I was alerted to Table 1 of Hoppe et al. which shows the percentage of the total funded pool of applications from Black and white PIs by the voted percentile rank, binned into 5 percentile ranges (0-4 is good, 85-89%ile bad).

As you would expect, almost all applications in the top two bins (0-9%ile) were funded regardless of PI race. And the chances of an app being funded at a given percentile bin decrease the further they are away from the very top scores. Where it gets interesting is after the 34%ile mark where no Black PI apps were funded. In any score bin. And there was at least one application in each bin save for 65-69, 75-79 and 80-84 which are not worth talking about anyway.

The pinch is observing that at least some applications of white PIs were funded from 35-59th percentile. I.e., at scores that are worse than the score of any app funded with a Black PI. On Twitter I originally screwed up the count because I stupidly applied the bin percentages to the entire population of funded awards. Not so. In fact I need to calculate it per bin.

Now if my current thinking is right, and it may not be, those bonus bins for white PIs represent 25% of the distribution (5 bins, 5%ile points per bin). The supplement Table S1 tells us there were 103,620 applications submitted by white PIs so that leaves us with 25,905 applications, 5,181 in each bin.

This is very rough.

Percentiling of applications is within a rolling three rounds of each standing study section. Special Emphasis Panels are variously percentiled- sometimes against an associated parent study section, sometimes against the total CSR pool.

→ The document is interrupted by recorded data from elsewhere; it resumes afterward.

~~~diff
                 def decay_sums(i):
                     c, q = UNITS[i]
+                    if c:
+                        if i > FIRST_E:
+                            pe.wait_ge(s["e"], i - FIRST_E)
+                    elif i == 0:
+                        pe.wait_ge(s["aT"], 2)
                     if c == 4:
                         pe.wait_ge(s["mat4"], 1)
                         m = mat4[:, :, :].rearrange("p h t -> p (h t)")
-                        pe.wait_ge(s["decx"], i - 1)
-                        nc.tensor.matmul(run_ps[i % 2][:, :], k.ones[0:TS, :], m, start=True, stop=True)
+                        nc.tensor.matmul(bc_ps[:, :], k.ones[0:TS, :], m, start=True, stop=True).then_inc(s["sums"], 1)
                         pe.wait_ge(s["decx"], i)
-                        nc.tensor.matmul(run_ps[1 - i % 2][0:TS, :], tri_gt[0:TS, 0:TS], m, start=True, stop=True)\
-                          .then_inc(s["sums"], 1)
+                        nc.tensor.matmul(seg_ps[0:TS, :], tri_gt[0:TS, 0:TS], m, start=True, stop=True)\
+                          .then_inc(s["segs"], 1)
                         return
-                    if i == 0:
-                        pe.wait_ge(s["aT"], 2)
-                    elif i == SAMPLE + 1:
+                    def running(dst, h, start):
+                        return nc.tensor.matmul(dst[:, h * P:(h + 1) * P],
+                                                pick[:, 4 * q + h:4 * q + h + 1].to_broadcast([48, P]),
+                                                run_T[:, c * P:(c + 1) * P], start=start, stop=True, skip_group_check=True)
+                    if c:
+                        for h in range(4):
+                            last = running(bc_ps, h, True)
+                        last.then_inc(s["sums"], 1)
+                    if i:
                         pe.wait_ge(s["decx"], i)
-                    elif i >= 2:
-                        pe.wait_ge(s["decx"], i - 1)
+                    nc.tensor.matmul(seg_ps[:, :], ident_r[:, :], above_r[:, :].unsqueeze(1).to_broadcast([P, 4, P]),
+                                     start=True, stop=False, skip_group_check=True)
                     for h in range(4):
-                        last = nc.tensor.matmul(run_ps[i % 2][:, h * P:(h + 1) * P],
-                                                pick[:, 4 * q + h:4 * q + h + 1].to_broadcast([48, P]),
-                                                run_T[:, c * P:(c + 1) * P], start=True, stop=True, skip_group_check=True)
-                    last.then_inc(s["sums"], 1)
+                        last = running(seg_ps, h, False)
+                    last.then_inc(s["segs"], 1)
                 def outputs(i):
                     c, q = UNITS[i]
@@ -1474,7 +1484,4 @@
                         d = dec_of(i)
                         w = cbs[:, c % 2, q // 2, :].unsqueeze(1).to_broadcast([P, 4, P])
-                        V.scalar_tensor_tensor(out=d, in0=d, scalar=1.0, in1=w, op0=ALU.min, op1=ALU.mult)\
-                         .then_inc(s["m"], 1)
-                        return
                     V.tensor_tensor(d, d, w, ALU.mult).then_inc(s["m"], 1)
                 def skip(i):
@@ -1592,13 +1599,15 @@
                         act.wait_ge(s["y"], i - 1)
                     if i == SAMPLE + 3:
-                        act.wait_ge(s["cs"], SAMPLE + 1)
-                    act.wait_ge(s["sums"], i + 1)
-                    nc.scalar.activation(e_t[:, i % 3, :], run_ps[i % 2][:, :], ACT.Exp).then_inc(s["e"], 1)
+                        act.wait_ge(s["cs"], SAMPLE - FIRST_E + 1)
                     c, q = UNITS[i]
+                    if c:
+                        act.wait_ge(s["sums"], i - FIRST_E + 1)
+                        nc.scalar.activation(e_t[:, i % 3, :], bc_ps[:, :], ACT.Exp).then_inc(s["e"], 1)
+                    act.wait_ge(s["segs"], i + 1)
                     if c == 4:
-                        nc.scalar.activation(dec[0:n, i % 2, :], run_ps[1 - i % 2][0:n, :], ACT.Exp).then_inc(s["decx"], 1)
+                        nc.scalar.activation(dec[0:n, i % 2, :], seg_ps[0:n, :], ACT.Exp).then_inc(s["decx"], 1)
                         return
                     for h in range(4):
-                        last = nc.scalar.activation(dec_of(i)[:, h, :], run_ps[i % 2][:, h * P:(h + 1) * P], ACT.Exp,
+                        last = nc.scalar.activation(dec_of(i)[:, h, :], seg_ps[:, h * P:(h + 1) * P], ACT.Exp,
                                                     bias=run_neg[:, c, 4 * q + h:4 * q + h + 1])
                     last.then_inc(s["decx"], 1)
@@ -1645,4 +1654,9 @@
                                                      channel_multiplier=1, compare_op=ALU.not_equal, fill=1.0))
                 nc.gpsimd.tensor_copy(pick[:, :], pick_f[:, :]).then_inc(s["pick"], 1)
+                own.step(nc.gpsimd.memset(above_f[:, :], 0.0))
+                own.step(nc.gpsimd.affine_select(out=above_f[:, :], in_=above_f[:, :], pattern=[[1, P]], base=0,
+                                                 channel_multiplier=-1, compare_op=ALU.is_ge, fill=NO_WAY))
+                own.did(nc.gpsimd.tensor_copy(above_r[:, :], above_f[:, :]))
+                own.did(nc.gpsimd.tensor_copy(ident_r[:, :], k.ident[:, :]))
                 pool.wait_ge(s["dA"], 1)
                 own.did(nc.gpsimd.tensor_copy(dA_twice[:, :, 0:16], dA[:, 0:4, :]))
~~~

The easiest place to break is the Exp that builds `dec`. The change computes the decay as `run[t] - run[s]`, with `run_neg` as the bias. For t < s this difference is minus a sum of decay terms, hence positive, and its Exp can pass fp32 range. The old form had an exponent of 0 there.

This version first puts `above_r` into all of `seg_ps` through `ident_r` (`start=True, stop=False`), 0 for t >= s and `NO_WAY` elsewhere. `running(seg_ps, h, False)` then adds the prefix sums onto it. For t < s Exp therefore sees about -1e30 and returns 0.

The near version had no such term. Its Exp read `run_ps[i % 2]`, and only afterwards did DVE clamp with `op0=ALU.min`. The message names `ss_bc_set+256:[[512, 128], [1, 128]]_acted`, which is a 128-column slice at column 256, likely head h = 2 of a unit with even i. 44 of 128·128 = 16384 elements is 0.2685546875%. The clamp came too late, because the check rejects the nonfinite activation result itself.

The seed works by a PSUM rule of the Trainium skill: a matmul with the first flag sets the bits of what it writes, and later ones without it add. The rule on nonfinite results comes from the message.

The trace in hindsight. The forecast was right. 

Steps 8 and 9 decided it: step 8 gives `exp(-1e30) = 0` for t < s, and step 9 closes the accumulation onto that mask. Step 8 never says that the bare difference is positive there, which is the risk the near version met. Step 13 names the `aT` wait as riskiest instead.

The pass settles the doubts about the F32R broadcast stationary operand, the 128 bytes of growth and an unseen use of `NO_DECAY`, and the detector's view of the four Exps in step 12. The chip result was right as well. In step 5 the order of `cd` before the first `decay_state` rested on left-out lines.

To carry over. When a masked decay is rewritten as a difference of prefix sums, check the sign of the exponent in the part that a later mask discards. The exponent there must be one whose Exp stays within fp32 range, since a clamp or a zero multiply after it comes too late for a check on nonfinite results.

But let’s take this as the aggregate for discussion.

Multiplying each of the bin success rates, I end up with a total of 119 applications of white PIs funded from 34-59th percentile. A score range at which ZERO applications were funded to Black PIs.

So, in essence, you could replace all of those applications funded to white PIs with more meritorious (well? that’s how they use the rankings. percentile = merit) unfunded applications submitted by Black PIs. Even by some distance as only 74% of 10-14%ile scoring applications with Black PIs were funded for example.

I was curious why Hoppe et al included the Table and what use they made of it. I could find only one mention of Table 1 and it was in the section titled “IC decisions do not contribute to funding gap“.

However, below the 15th percentile, there was no difference in the average rate at which ICs funded each group (Table 1); applications from AA/B and WH scientists that scored in the 15th to 24th percentile range, which was just above the nominal payline for FY 2011–2015, were funded at similar rates (AA/B 25.2% versus WH 26.6%, P = 0.76; Table 1). The differences we observe at narrower percentile ranges (15 to 19, 20 to 24, 25 to 29, and 30 to 34) slightly favored either AA/B or WH applicants alternately but were in no case statistically significant (P ≥ 0.13 for all ranges). These results suggest that final funding decisions by ICs, whether based on impact scores or discretionary funding decisions, do not contribute to the funding gap.

This is more than a little annoying. Sure, they sliced and diced the analysis down to where it is not statistically resolvable as a difference. But real world? It’s not a matter of constant anger for any PI who has a near miss score and gets wind of anyone being funded at a worse score? Sure it is.

And that last statement is just plain false. 119 white PI applications funded at worse scores is 46.5% of the total number of applications funded with Black PIs. If all of those discretionary funding decisions had gone to Black PIs, that would raise the hit rate from 10.7% to 15.6% for Black PIs. Whereas the white PI hit rate would plunge from 17.7% to…17.56%.

So this analysis they are referring to supports quite the opposite conclusion. Discretionary funding decisions, i.e. outside of percentile ranks where nearly every application is funded, do in fact contribute substantially to the disparity.

and correcting this to give Black PIs a fair hit rate, by selecting applications of HIGHER MERIT, would cause an entirely imperceptible change in the chances for white PIs.